The baleen._dtw module is a thin shim over the krill engine. The backend is selected by which krill wheel is installed plus device presence — not by a compile-time flag:

  • GPU when krill's cu122 wheel is installed and a CUDA device is present.
  • CPU otherwise (krill's plain wheel, or no device).

Check which one is active:

from baleen._dtw import backend, is_available
print("DTW backend:", backend())     # "gpu" or "cpu"
print("GPU available:", is_available())

Force a backend per run:

Flag Effect
--cuda 0 / --cuda 0,1 / --cuda all Use the listed GPU device(s).
--no-cuda Force the CPU backend.
--gpu-memory-limit BYTES Cap the GPU memory budget for concurrent DTW workers.

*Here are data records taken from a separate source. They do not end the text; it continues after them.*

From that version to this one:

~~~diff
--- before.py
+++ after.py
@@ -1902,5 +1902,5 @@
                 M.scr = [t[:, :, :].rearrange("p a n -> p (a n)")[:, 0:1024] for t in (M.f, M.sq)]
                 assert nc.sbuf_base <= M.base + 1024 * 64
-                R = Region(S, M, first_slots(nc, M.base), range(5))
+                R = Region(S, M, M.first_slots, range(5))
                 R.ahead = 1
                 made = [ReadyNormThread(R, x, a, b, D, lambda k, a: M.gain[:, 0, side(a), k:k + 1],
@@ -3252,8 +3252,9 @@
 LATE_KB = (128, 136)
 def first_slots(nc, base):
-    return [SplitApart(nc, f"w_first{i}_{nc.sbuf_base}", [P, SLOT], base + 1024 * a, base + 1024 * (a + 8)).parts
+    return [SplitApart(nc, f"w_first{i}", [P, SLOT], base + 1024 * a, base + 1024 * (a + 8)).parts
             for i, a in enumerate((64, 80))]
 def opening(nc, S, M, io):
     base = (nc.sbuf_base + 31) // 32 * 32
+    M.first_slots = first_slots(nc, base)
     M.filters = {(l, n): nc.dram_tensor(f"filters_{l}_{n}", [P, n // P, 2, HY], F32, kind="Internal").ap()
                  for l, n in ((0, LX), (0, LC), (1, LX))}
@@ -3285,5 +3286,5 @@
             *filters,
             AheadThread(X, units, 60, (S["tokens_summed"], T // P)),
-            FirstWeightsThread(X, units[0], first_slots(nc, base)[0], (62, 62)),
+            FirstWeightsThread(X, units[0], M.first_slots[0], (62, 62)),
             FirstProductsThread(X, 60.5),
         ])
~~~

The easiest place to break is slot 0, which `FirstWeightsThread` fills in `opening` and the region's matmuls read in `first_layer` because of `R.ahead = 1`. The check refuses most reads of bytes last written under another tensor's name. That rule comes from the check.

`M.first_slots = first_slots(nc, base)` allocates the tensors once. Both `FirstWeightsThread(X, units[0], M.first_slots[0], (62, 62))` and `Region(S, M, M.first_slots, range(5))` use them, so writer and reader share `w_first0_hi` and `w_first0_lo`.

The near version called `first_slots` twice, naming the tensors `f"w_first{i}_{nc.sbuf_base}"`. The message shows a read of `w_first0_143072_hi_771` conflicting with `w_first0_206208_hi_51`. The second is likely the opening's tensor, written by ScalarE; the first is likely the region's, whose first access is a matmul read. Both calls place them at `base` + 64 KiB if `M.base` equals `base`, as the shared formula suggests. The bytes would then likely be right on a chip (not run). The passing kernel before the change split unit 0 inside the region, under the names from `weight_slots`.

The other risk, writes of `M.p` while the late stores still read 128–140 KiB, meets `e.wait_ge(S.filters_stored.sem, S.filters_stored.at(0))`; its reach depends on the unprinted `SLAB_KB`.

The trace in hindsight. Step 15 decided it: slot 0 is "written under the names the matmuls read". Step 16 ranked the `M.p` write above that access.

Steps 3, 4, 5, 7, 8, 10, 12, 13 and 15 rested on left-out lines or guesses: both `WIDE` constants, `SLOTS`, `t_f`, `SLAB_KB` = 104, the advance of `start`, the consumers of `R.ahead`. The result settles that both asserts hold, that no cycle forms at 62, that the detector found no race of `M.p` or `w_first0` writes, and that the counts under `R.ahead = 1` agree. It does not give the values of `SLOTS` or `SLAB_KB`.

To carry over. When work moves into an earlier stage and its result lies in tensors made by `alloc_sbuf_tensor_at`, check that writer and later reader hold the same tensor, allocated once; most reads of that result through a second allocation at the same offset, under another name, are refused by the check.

CUDA kernel characteristics

  • FP32 only. The kernel is templated on float; FP16 is deliberately not used because it cripples Pascal consumer GPUs (1/64 FP32 throughput).
  • Wavefront parallelism — one thread per row of the cost matrix sweeping the anti-diagonal, blockDim.x = 1024, three rolling diagonals in shared memory.
  • One block per pair in pairwise mode; the grid spans all comparisons.
  • No Sakoe-Chiba band. A soft-band variant was tried and reverted: marking out-of-band cells as infinite without shrinking the thread count or diagonal count is pure overhead on a latency-bound kernel.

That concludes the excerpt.